Before answering, work out how many lines below contain the string "phase"; the reply is that number alone.
>>>
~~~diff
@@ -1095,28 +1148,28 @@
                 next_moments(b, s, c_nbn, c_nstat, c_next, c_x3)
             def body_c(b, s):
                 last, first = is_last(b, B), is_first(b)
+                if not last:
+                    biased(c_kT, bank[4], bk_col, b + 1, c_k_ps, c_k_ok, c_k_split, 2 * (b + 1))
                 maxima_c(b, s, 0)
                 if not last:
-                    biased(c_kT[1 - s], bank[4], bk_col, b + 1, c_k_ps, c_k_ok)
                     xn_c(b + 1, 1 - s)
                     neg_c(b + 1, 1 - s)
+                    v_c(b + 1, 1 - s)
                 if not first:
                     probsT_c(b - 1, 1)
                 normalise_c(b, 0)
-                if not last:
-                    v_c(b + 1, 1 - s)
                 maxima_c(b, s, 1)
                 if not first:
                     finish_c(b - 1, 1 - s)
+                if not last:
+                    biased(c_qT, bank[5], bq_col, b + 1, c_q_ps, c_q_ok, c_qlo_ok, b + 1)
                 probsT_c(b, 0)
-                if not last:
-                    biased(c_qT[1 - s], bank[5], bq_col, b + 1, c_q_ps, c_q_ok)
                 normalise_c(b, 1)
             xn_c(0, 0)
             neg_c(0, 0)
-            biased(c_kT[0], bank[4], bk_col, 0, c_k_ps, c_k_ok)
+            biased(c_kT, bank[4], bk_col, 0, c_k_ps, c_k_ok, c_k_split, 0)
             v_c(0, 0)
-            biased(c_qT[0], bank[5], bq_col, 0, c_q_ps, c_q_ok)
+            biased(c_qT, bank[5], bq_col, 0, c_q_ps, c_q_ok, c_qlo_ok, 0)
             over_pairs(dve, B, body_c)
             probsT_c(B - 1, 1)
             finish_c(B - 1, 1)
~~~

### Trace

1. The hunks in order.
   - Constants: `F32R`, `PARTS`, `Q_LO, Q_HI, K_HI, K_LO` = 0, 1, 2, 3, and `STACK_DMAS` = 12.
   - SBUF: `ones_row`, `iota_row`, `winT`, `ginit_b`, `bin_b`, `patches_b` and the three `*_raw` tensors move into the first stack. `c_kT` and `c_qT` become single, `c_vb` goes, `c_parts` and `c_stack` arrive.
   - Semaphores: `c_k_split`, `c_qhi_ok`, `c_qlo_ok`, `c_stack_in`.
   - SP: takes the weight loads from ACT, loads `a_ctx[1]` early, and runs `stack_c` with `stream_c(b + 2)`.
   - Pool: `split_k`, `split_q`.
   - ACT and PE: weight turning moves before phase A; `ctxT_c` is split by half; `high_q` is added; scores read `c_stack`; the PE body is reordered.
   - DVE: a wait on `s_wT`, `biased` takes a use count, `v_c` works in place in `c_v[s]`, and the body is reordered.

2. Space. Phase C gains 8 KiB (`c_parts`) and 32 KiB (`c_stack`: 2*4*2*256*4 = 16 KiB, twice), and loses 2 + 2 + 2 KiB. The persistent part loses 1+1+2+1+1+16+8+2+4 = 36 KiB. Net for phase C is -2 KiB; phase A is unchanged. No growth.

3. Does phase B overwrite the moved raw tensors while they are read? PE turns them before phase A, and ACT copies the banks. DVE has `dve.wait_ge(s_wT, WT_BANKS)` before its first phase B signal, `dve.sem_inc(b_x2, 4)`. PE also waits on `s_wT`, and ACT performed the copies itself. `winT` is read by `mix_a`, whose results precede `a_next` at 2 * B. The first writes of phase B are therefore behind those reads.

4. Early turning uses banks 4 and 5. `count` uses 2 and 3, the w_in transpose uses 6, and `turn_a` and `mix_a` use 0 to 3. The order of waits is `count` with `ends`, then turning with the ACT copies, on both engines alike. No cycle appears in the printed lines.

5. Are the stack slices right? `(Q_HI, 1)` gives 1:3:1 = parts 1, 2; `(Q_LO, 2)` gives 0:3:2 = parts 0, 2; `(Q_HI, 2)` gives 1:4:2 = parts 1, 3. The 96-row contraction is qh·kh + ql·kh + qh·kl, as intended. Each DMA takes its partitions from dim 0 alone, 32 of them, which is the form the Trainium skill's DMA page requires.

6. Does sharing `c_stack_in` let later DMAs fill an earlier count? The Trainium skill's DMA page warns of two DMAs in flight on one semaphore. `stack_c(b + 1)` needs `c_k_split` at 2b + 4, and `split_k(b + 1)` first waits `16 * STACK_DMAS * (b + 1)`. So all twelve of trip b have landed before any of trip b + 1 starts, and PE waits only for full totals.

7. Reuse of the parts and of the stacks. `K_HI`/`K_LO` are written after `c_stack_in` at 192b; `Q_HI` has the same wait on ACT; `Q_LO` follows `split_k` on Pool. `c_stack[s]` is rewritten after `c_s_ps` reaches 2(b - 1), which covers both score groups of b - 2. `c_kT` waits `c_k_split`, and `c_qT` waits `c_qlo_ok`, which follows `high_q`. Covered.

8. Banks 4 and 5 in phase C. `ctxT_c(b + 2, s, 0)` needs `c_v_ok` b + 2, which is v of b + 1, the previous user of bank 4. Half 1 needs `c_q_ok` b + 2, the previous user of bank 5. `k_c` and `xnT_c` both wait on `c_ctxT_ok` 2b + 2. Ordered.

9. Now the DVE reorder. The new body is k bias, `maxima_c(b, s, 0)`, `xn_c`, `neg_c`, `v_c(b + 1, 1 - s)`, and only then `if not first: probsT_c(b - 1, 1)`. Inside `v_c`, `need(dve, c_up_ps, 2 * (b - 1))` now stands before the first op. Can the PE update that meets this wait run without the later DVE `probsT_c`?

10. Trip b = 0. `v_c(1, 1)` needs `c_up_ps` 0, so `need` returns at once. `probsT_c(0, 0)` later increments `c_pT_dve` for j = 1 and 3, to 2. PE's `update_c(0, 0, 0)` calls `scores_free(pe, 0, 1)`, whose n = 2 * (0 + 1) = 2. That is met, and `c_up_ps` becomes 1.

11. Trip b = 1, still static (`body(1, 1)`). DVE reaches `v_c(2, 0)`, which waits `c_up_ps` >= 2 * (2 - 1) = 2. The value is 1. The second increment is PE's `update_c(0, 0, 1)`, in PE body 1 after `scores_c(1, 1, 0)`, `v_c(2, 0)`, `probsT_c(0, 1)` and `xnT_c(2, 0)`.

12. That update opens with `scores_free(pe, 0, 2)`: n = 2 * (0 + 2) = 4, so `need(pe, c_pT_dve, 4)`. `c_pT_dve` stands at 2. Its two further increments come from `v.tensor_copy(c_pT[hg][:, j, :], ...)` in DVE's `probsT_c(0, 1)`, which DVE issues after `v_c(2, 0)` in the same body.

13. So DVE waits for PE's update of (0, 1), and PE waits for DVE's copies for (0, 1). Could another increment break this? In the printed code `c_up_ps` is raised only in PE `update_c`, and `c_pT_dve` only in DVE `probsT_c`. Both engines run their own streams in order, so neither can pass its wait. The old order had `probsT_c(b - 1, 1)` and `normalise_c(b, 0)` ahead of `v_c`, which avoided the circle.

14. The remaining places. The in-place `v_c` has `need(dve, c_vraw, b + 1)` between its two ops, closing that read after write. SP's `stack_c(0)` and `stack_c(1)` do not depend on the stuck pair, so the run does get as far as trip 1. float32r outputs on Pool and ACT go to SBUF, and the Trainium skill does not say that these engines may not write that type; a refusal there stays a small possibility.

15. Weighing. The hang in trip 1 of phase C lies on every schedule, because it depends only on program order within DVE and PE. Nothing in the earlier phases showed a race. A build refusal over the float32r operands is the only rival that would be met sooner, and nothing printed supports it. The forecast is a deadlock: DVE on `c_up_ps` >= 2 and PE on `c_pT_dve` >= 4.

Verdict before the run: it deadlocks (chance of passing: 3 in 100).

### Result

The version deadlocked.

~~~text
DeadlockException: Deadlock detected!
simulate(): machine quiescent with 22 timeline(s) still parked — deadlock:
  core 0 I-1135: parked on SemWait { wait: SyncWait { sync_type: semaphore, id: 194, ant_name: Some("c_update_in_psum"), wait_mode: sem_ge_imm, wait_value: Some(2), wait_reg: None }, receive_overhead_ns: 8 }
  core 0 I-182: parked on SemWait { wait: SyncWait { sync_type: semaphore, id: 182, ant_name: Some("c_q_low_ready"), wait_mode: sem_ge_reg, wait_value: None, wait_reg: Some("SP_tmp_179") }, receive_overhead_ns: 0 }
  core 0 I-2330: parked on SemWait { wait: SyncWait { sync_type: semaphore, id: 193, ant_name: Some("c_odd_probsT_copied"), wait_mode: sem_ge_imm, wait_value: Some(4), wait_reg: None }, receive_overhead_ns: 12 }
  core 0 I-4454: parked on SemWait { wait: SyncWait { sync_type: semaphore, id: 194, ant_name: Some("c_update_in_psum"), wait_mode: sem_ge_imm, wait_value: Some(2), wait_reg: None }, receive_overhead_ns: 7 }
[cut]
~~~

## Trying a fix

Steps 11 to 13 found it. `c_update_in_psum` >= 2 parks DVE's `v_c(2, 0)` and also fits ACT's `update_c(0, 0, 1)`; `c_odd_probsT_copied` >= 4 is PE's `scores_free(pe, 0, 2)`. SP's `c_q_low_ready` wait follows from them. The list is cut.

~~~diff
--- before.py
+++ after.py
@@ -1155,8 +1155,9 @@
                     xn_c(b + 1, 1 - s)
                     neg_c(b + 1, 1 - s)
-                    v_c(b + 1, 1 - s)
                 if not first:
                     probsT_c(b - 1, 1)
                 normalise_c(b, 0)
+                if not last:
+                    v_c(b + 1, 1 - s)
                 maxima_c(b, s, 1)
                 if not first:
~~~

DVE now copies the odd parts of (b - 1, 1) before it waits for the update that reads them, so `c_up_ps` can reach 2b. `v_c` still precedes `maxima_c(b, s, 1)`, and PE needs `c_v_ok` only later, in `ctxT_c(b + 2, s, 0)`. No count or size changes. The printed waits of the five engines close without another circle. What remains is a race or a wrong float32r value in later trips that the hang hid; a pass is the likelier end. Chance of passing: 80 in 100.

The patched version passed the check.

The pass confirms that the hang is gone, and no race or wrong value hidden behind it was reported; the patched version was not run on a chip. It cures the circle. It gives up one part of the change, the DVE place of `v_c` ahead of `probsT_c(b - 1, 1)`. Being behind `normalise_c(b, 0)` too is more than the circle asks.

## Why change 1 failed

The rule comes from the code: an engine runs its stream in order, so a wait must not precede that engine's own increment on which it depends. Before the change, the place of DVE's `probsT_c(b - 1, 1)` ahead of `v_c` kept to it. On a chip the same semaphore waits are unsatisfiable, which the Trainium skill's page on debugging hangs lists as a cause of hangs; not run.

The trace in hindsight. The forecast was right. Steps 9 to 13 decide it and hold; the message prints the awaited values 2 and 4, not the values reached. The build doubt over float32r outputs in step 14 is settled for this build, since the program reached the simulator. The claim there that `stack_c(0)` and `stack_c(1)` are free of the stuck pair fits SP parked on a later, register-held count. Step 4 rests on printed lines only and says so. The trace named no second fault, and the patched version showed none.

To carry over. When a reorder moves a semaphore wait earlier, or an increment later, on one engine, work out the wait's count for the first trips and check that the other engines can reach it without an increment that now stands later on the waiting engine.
<<<
- OUTPUT OF THE TASK: 5